INFORMATION below:

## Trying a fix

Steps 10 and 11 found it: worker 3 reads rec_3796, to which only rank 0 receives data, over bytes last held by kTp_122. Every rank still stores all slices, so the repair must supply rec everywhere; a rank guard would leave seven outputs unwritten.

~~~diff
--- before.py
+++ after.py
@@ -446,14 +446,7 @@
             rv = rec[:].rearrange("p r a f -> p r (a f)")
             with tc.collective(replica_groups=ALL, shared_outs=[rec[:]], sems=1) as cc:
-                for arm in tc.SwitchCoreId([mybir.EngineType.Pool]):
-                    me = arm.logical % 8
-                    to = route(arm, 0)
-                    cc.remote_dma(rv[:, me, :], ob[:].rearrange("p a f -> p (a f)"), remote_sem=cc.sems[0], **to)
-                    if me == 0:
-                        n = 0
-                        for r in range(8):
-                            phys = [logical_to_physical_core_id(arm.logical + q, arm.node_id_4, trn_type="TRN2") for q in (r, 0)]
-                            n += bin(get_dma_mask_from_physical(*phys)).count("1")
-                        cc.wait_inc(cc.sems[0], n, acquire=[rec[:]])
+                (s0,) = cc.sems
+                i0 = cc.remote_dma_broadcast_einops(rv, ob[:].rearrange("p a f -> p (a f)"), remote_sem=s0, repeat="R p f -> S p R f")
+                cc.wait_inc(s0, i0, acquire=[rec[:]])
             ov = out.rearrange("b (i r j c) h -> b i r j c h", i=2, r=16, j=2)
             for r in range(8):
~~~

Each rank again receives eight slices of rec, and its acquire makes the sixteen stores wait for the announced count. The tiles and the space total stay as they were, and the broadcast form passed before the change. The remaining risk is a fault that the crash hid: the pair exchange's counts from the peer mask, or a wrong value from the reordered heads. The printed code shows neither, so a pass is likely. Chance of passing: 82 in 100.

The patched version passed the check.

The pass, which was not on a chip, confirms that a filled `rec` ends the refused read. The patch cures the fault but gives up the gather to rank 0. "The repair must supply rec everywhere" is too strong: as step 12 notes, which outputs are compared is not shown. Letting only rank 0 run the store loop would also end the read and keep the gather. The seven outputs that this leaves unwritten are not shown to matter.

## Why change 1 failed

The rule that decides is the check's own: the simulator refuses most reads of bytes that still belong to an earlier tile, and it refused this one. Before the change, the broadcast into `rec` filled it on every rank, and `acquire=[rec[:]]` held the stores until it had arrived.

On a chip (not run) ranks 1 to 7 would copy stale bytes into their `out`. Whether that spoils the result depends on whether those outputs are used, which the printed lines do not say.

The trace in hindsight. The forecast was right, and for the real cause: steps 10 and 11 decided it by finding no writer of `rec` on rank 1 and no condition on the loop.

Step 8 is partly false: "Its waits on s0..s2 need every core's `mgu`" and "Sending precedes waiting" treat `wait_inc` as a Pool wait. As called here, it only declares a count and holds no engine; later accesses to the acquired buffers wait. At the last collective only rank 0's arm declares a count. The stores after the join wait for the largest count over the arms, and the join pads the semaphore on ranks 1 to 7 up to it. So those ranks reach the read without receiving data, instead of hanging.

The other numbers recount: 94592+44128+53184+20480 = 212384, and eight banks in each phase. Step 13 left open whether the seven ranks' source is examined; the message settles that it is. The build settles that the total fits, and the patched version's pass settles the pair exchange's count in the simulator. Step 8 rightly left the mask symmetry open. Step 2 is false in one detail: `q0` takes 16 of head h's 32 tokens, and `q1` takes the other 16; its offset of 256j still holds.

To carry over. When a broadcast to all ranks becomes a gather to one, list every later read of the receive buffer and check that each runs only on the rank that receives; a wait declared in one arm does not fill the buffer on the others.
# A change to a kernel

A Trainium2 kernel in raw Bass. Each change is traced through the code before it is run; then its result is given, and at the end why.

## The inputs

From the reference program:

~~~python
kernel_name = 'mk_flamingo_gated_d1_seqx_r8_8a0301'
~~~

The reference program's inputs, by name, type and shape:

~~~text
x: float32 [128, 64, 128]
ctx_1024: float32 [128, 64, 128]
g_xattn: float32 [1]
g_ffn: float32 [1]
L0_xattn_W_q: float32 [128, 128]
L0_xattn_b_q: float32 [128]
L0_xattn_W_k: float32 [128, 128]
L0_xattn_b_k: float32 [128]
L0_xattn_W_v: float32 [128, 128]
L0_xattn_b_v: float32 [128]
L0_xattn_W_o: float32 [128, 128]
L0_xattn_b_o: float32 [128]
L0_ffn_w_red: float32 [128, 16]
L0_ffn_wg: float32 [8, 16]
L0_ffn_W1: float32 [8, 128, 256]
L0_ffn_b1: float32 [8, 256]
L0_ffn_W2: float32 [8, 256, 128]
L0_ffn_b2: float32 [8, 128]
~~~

End of INFORMATION.

Report each line in the preceding entries that holds the string "printed".

* [SOLUTION FOR THIS TASK]:
Each rank again receives eight slices of rec, and its acquire makes the sixteen stores wait for the announced count. The tiles and the space total stay as they were, and the broadcast form passed before the change. The remaining risk is a fault that the crash hid: the pair exchange's counts from the peer mask, or a wrong value from the reordered heads. The printed code shows neither, so a pass is likely. Chance of passing: 82 in 100.
On a chip (not run) ranks 1 to 7 would copy stale bytes into their `out`. Whether that spoils the result depends on whether those outputs are used, which the printed lines do not say.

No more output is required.